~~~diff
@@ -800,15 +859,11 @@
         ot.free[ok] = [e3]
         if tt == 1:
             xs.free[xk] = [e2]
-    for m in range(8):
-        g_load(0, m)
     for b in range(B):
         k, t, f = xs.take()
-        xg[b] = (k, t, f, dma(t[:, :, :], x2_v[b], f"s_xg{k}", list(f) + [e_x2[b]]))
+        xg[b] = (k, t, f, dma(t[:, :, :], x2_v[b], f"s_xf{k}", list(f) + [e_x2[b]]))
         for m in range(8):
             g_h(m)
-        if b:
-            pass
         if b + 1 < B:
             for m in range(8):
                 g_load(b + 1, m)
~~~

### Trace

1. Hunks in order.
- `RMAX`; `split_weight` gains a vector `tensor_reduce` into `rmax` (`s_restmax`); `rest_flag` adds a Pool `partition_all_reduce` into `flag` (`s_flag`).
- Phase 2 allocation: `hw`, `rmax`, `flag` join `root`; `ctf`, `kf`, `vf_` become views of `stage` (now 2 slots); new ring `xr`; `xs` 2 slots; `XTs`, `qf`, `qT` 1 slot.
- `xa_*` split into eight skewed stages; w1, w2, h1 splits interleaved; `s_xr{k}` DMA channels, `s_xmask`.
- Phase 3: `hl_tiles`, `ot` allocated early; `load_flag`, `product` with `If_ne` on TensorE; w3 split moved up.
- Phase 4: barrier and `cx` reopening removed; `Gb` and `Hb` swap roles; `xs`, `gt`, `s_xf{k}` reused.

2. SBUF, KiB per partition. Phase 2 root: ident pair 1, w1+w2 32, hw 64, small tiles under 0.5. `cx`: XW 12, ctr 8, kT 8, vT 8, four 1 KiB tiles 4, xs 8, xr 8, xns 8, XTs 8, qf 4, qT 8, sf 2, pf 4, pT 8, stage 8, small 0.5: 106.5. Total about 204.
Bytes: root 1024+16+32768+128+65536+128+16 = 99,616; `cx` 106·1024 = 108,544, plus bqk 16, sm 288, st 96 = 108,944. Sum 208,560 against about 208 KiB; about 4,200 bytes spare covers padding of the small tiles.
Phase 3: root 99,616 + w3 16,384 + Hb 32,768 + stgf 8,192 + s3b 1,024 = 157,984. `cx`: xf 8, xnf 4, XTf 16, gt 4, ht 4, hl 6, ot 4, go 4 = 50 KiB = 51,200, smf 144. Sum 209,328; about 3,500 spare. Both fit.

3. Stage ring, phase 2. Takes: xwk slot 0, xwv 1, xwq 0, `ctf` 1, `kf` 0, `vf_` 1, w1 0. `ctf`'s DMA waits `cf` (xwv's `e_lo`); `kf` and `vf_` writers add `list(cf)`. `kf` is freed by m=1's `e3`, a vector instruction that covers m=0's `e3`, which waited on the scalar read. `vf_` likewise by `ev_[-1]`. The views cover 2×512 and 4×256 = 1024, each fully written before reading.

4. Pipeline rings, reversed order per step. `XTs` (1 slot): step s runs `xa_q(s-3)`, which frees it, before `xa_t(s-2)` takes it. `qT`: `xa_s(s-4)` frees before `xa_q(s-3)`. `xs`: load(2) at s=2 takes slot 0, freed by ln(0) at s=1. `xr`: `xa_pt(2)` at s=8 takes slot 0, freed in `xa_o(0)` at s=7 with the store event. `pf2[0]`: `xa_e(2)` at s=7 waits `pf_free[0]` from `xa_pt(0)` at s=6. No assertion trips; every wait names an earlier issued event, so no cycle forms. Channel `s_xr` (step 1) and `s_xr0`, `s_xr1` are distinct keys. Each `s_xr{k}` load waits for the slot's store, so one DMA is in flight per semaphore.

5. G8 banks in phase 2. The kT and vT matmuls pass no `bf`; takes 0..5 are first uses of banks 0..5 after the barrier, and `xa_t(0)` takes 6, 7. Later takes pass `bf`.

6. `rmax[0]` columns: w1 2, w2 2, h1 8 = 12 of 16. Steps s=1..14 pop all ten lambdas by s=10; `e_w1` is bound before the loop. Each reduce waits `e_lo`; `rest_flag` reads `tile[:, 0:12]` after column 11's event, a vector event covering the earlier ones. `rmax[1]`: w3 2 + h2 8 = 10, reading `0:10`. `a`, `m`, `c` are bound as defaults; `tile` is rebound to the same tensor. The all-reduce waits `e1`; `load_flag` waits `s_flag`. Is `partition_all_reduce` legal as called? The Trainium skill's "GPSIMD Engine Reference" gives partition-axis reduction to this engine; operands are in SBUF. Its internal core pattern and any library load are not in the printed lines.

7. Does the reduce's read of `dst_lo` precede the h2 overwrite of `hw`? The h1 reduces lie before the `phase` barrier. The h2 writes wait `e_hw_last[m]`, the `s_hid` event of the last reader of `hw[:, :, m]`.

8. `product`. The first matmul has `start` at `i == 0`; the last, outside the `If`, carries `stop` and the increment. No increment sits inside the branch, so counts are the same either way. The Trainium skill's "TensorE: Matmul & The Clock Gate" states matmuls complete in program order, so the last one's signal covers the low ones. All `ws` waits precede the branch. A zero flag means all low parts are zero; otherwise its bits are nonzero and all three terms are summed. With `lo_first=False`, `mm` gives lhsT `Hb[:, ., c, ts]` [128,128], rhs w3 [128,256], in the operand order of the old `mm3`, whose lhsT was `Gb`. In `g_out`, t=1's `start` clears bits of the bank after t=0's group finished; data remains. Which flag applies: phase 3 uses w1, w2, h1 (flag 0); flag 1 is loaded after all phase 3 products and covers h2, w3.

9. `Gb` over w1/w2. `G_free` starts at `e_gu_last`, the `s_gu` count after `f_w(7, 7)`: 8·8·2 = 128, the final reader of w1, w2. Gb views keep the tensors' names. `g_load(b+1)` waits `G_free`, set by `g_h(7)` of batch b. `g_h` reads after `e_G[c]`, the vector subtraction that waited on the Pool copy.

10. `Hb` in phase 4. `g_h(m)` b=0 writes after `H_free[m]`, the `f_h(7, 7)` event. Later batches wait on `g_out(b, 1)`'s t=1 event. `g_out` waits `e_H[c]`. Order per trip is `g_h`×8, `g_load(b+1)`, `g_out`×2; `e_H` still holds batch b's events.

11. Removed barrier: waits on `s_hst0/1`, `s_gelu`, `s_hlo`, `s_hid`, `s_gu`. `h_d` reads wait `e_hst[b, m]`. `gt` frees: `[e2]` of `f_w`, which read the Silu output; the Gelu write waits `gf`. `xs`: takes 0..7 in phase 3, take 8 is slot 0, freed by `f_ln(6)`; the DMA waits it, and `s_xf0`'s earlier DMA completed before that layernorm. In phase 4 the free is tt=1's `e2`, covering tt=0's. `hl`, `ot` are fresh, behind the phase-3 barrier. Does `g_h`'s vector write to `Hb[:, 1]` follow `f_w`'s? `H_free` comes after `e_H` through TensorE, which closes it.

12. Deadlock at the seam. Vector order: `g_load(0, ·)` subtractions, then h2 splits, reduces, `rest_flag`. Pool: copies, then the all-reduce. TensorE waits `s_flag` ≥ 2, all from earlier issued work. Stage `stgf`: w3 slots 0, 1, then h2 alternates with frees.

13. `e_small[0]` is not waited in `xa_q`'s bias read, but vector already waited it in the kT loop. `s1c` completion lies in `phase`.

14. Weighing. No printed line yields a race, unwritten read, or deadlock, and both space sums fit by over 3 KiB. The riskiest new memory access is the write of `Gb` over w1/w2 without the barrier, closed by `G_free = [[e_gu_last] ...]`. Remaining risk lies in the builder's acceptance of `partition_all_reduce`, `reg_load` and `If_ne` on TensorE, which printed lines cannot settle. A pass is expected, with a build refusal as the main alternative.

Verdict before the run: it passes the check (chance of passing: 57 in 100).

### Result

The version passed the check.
■ ■ ■ ■ ■
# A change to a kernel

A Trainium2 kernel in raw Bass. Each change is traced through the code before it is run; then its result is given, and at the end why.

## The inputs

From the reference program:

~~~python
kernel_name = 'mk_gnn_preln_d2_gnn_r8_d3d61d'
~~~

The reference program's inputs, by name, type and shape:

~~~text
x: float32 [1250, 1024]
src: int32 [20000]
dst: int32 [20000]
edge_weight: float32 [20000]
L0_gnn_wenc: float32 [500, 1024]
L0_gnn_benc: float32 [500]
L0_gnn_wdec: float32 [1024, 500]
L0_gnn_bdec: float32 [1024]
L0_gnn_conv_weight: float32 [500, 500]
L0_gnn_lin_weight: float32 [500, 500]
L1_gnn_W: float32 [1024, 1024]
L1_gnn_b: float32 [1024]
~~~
■ ■ ■ ■ ■
_BRIEF_
Among the lines of the material, find those that hold the word "Later" and copy them.

_WRITTEN RESPONSE_
5. G8 banks in phase 2. The kT and vT matmuls pass no `bf`; takes 0..5 are first uses of banks 0..5 after the barrier, and `xa_t(0)` takes 6, 7. Later takes pass `bf`.
10. `Hb` in phase 4. `g_h(m)` b=0 writes after `H_free[m]`, the `f_h(7, 7)` event. Later batches wait on `g_out(b, 1)`'s t=1 event. `g_out` waits `e_H[c]`. Order per trip is `g_h`×8, `g_load(b+1)`, `g_out`×2; `e_H` still holds batch b's events.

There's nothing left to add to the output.